Die Grenkeleasing AG habe einen herben Kursverfall hinter sich. Die Neuer-Markt-Aktie der Baden-Badener habe Ende der letzten Woche mit 11 Euro nur knapp oberhalb des Allzeittiefs im September letzten Jahres notiert, als es bis auf 9,60 Euro nach unten gegangen sei. Damals sei der Aktienkurs erstmals unter den Emissionspreis von 19 Euro gerutscht. Auch wenn der Kurs sich zwischenzeitlich wieder etwas erholt habe, biete dieser Titel weiterhin eine attraktive Einstiegschance!
Den Absturz der Aktie des deutschen Marktführers im Bereich Small-Ticket-IT-Leasing-dabei handele es sich um das Verleihen von Wirtschaftsgütern (z.B. Computer, Notebooks, Drucker) mit einem Anschaffungswert bis zu 25.000 Euro-sei nicht gerechtfertigt.
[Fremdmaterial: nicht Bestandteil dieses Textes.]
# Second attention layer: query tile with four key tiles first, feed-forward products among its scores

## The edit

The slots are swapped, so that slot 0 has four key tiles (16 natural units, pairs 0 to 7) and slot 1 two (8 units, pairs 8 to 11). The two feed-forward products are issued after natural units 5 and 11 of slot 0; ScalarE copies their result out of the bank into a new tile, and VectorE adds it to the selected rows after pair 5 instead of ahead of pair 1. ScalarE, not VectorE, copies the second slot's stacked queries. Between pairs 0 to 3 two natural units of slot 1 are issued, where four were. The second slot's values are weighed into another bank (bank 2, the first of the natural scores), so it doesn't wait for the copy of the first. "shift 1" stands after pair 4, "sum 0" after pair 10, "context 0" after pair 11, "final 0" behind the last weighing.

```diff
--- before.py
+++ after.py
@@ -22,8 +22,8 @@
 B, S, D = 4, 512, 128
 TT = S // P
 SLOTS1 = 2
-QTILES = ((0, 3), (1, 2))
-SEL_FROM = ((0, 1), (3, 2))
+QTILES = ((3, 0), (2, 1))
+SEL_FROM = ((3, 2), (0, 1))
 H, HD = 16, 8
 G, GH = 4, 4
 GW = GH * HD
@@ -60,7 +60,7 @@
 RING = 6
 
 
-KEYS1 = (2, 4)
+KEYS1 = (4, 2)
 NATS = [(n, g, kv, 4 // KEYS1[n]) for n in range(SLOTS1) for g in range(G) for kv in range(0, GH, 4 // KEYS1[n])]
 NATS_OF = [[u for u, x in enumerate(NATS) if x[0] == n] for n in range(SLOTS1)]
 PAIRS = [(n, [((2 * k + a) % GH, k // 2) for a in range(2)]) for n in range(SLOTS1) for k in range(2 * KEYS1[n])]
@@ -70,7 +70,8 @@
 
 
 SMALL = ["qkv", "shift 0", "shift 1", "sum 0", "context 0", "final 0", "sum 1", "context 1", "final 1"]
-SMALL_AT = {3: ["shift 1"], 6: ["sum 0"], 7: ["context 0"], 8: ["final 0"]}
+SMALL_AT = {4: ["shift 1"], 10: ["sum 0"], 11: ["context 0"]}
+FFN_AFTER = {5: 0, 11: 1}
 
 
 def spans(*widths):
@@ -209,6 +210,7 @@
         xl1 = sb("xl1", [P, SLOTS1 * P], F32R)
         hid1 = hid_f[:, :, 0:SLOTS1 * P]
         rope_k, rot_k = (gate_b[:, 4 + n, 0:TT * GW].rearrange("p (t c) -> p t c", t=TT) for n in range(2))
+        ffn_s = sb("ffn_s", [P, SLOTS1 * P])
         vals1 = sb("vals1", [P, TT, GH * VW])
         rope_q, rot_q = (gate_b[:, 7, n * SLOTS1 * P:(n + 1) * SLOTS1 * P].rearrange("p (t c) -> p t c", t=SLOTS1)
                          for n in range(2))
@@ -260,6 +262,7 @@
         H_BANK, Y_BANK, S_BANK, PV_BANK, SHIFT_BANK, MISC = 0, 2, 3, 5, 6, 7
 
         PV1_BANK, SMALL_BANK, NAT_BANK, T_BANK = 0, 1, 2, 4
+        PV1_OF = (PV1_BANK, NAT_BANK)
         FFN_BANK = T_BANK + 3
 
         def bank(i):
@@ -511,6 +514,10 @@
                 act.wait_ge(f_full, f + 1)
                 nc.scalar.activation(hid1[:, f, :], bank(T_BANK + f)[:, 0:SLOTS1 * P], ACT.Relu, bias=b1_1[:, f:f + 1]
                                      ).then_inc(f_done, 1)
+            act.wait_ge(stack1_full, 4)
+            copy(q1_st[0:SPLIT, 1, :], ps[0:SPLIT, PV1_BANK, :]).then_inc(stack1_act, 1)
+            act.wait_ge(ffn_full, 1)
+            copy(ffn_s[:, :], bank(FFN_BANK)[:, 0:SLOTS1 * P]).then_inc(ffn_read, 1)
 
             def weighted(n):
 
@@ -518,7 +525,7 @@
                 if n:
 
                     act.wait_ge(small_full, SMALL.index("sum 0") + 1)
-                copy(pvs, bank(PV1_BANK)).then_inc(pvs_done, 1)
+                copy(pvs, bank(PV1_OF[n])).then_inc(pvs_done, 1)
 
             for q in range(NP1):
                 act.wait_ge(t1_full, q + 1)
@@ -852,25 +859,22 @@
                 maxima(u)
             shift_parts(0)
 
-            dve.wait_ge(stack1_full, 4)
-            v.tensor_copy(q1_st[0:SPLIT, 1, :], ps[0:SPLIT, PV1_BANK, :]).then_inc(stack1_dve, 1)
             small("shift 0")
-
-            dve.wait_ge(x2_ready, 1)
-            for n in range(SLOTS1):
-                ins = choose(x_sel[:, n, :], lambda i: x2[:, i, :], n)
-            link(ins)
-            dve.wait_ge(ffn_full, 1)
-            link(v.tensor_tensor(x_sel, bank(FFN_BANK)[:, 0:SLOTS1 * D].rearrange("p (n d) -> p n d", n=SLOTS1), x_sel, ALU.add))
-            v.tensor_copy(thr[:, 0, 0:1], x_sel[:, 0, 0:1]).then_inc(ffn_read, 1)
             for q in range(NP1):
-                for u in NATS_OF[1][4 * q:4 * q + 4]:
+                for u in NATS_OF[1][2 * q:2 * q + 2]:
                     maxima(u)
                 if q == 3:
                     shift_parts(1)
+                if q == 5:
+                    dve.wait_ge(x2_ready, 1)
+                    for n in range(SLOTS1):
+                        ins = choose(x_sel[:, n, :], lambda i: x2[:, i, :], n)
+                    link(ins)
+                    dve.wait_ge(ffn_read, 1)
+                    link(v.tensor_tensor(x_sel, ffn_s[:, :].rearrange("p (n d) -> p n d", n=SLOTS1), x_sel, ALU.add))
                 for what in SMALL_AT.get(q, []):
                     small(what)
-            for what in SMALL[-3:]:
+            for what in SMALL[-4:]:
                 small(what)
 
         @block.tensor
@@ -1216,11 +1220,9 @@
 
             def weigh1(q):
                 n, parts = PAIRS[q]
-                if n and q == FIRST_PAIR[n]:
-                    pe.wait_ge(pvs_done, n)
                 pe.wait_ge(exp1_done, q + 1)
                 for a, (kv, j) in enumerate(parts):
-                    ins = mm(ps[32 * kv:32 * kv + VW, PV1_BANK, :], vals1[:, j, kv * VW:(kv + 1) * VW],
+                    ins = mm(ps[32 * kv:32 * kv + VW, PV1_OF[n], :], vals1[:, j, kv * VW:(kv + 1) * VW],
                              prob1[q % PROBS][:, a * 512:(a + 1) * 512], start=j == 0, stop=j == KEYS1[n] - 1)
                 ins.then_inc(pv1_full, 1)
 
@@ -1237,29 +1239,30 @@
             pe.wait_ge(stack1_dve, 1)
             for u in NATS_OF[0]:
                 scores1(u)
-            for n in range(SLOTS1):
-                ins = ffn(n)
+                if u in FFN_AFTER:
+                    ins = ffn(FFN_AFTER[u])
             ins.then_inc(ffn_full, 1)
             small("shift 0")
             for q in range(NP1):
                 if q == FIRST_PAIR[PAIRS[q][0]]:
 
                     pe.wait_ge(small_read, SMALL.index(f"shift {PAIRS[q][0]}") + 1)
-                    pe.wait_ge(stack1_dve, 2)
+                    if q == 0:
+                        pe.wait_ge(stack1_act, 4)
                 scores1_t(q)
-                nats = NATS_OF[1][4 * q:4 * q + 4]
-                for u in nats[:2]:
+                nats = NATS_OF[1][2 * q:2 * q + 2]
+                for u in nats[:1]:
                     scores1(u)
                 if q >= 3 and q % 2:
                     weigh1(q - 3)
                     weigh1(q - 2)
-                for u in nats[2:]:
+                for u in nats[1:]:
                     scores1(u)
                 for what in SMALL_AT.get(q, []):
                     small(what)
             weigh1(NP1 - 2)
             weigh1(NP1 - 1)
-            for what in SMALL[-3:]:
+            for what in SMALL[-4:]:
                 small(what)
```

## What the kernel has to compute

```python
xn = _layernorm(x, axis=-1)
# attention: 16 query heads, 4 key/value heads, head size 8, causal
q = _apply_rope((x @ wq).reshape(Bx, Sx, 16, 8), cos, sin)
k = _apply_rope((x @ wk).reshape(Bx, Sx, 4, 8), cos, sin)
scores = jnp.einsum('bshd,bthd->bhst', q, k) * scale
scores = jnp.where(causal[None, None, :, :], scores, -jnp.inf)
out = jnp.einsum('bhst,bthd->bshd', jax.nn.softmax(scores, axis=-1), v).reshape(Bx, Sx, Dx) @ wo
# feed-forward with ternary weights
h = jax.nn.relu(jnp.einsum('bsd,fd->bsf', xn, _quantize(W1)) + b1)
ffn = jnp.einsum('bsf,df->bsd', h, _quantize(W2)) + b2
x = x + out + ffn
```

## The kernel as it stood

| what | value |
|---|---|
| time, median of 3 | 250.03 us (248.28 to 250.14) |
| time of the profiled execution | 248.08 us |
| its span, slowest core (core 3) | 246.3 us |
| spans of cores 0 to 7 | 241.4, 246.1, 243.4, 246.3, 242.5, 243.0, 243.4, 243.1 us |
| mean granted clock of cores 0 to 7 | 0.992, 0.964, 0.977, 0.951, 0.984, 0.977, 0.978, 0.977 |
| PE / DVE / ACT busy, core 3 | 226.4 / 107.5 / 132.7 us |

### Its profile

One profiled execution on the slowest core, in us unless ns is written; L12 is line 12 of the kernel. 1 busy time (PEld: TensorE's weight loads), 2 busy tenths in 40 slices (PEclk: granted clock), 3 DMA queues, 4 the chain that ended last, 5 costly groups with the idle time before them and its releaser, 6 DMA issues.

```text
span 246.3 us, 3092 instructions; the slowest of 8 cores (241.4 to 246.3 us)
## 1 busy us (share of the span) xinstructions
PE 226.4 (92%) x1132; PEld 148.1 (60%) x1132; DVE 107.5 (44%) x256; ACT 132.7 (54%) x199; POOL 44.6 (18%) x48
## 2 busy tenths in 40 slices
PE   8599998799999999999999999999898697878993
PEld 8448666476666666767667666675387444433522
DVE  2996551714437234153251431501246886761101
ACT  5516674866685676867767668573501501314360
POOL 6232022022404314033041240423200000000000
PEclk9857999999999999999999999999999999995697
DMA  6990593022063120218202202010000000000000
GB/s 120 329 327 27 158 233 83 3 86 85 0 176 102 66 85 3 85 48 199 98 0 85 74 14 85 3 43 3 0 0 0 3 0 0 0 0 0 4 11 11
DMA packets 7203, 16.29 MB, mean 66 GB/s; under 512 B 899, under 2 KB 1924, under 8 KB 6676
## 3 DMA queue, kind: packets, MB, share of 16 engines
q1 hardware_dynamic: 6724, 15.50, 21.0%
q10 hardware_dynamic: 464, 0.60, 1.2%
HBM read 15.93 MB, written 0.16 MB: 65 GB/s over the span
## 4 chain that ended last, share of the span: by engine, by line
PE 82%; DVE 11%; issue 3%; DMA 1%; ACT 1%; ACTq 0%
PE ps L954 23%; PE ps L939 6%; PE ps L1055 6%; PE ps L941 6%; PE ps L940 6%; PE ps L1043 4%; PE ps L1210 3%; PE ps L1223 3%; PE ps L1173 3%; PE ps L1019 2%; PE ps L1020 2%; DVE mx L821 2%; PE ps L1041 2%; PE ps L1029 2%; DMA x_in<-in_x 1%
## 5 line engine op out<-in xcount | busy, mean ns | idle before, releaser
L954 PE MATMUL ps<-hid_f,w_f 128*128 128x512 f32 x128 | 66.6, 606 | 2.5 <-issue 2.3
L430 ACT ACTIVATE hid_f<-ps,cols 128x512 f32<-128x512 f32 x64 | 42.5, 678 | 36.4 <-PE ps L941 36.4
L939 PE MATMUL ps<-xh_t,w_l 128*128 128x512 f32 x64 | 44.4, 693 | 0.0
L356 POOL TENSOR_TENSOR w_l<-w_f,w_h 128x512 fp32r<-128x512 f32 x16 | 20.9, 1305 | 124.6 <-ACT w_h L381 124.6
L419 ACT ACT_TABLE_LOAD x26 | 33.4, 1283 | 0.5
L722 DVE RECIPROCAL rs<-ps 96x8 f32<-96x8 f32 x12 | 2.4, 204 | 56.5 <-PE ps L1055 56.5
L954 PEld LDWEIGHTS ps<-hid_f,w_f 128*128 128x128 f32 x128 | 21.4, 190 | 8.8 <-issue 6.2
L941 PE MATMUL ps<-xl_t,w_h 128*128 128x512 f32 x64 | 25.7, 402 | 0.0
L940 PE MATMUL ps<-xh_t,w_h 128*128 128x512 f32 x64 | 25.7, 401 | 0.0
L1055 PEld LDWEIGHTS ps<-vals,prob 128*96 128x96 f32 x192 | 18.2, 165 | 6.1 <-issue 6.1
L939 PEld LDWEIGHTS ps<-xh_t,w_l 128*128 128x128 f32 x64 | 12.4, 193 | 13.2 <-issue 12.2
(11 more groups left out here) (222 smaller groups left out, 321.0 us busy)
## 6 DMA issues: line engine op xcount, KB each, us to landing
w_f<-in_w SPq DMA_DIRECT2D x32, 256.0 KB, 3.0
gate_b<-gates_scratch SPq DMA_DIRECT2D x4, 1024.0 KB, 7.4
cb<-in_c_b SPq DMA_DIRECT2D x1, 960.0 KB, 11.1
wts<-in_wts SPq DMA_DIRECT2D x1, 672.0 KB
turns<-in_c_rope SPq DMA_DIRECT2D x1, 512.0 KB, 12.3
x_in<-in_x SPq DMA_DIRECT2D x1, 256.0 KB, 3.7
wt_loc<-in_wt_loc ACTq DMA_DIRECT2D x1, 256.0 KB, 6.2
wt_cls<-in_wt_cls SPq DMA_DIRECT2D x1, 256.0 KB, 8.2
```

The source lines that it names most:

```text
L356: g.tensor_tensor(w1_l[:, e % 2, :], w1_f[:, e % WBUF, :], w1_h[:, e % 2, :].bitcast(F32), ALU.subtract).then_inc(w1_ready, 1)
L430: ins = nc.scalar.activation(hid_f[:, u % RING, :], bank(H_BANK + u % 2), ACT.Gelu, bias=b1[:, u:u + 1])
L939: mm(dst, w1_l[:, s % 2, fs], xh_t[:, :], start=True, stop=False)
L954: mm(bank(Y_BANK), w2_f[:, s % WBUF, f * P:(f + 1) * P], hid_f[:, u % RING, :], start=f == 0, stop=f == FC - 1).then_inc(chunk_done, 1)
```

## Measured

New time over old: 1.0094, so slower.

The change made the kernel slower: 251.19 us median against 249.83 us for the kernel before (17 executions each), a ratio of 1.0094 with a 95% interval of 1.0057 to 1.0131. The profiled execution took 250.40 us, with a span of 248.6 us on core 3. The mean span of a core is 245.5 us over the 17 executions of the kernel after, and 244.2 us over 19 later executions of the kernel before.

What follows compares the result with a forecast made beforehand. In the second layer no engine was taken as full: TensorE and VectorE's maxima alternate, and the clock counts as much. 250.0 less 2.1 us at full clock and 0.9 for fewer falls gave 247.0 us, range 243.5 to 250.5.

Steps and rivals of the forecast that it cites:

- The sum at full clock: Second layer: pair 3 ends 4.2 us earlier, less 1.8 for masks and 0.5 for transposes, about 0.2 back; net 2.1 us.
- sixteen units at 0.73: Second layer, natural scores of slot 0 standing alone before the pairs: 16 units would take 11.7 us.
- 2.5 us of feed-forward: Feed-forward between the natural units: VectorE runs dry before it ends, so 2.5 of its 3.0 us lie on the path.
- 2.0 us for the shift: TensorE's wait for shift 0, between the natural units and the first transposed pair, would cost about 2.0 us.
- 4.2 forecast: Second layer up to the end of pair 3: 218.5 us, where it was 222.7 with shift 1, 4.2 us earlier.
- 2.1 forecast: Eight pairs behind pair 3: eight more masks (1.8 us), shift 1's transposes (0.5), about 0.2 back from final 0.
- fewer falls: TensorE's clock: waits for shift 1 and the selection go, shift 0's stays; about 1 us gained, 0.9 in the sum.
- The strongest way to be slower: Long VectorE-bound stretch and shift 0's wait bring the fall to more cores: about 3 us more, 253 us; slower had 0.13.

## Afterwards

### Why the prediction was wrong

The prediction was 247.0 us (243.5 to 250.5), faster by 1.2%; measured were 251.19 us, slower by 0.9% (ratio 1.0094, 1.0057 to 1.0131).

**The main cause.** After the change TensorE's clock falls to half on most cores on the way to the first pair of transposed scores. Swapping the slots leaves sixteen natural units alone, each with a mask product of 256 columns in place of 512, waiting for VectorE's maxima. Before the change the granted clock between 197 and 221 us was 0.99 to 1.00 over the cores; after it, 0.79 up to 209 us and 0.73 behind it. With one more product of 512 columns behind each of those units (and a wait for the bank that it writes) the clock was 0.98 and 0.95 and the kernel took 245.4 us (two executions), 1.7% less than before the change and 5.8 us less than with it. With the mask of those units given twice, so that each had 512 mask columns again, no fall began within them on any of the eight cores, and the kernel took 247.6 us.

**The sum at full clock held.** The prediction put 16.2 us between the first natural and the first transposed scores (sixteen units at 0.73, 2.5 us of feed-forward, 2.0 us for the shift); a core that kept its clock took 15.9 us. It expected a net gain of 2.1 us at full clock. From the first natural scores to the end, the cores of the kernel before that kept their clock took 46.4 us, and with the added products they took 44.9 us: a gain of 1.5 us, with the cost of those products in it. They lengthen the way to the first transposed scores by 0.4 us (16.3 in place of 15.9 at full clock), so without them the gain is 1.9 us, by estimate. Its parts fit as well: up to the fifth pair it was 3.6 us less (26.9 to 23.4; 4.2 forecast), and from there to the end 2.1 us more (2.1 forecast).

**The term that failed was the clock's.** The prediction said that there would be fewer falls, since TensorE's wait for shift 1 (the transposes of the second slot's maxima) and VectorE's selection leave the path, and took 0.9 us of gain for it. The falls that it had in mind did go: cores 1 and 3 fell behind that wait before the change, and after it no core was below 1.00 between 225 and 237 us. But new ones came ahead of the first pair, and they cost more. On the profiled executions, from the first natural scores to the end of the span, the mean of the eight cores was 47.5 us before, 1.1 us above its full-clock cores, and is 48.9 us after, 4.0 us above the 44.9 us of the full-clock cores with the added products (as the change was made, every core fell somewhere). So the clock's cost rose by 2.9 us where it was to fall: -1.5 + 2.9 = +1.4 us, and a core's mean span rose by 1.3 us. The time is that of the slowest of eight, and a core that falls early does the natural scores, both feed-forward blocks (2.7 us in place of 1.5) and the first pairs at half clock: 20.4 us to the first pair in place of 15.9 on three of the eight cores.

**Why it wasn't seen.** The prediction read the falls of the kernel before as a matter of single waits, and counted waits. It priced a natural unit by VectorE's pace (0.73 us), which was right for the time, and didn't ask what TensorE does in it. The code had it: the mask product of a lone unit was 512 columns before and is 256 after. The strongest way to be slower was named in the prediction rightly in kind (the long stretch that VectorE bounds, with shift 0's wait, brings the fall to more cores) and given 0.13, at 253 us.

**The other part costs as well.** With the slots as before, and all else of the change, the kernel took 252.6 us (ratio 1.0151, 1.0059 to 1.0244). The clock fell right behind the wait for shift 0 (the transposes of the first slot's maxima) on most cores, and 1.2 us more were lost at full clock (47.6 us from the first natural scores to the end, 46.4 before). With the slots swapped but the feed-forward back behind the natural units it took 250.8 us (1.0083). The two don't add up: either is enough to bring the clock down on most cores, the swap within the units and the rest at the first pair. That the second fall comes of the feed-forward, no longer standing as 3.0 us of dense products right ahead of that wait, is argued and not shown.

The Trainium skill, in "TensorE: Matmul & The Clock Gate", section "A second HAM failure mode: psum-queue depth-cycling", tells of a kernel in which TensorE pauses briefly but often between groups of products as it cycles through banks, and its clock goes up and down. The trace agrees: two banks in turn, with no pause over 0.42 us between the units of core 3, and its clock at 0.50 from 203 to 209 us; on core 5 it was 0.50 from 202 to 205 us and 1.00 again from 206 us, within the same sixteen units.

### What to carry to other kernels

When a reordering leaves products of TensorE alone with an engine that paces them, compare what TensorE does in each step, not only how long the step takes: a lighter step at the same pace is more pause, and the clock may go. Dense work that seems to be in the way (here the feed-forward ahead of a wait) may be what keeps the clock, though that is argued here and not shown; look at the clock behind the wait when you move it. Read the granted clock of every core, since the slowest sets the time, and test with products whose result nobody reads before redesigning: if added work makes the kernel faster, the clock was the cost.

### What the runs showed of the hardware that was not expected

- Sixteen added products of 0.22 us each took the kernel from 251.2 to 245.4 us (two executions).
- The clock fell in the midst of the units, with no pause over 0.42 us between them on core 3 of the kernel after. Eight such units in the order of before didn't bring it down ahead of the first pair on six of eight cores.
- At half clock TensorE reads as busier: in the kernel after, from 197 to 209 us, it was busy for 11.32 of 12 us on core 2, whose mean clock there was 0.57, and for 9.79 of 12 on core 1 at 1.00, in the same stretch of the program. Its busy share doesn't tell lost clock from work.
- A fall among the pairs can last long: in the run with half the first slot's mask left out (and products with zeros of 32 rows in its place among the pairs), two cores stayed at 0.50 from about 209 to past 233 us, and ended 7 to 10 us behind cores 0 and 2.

Davon seien die Analysten, die sich mit dem Titel beschäftigen würden, fast ausnahmslos überzeugt. So auch Carsten Werle von WestLB Panmure, der die Aktie gerade auf “kaufen” hochgestuft habe: “Auf Basis von 2003 haben wir für die Aktie einen fairen Wert von 23 Euro ermittelt. Allerdings kann es in diesem schwachen Marktumfeld auch noch weitere Rückschläge geben, ehe es wieder aufwärts geht.”
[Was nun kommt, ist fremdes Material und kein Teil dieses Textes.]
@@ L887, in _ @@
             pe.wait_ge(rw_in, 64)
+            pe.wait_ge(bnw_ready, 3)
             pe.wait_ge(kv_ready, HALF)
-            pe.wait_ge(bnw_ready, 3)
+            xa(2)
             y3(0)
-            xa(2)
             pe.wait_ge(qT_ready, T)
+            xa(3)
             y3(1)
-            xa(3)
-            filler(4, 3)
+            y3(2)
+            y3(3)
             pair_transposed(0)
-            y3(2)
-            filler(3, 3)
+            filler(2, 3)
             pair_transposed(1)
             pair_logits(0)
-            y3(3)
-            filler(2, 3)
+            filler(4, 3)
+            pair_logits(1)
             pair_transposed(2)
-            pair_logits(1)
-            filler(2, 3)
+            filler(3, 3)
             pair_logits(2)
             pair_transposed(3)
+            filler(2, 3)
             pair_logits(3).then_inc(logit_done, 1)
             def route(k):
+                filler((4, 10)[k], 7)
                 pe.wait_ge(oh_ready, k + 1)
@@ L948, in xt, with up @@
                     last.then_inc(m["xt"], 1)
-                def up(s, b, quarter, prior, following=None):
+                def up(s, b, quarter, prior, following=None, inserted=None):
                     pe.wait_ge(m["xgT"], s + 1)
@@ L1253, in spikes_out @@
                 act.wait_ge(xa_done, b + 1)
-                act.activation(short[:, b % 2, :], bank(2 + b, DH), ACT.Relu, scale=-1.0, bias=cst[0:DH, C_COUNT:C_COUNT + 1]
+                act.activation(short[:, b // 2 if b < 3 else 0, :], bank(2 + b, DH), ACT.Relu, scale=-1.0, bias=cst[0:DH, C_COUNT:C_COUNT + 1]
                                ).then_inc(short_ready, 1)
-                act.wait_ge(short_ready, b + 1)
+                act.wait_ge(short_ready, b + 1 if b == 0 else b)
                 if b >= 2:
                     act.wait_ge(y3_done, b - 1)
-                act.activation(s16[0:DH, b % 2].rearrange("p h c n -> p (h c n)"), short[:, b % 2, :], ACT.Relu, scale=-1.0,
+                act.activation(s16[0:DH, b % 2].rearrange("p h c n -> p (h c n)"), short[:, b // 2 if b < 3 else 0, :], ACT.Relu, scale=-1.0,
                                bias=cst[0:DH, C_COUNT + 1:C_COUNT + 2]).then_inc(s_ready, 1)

Auch das Label “IT” bei den Baden-Badenern sei nicht gerade förderlich. Denn gerade aus dieser Branche seien zuletzt einige wenig erfreuliche Meldungen gekommen. Dabei überzeuge das Unternehmen fast regelmäßig mit zweistelligen Wachstumsraten. Auch in diesem Jahr solle das Neugeschäft, die maßgebende Kennziffer für die Geschäftsentwicklung, um rund 25 bis 30% zulegen. Dass die schwache Kursentwicklung der letzten Wochen fundamental nicht gerechtfertigt sei, sollte sich bereits am 2. Juli wieder bestätigen. Dann lege das Management um Unternehmensgründer Wolfgang Grenke die aktuellen Zahlen zum Neugeschäft sowie die Neugeschäftsmarge vor.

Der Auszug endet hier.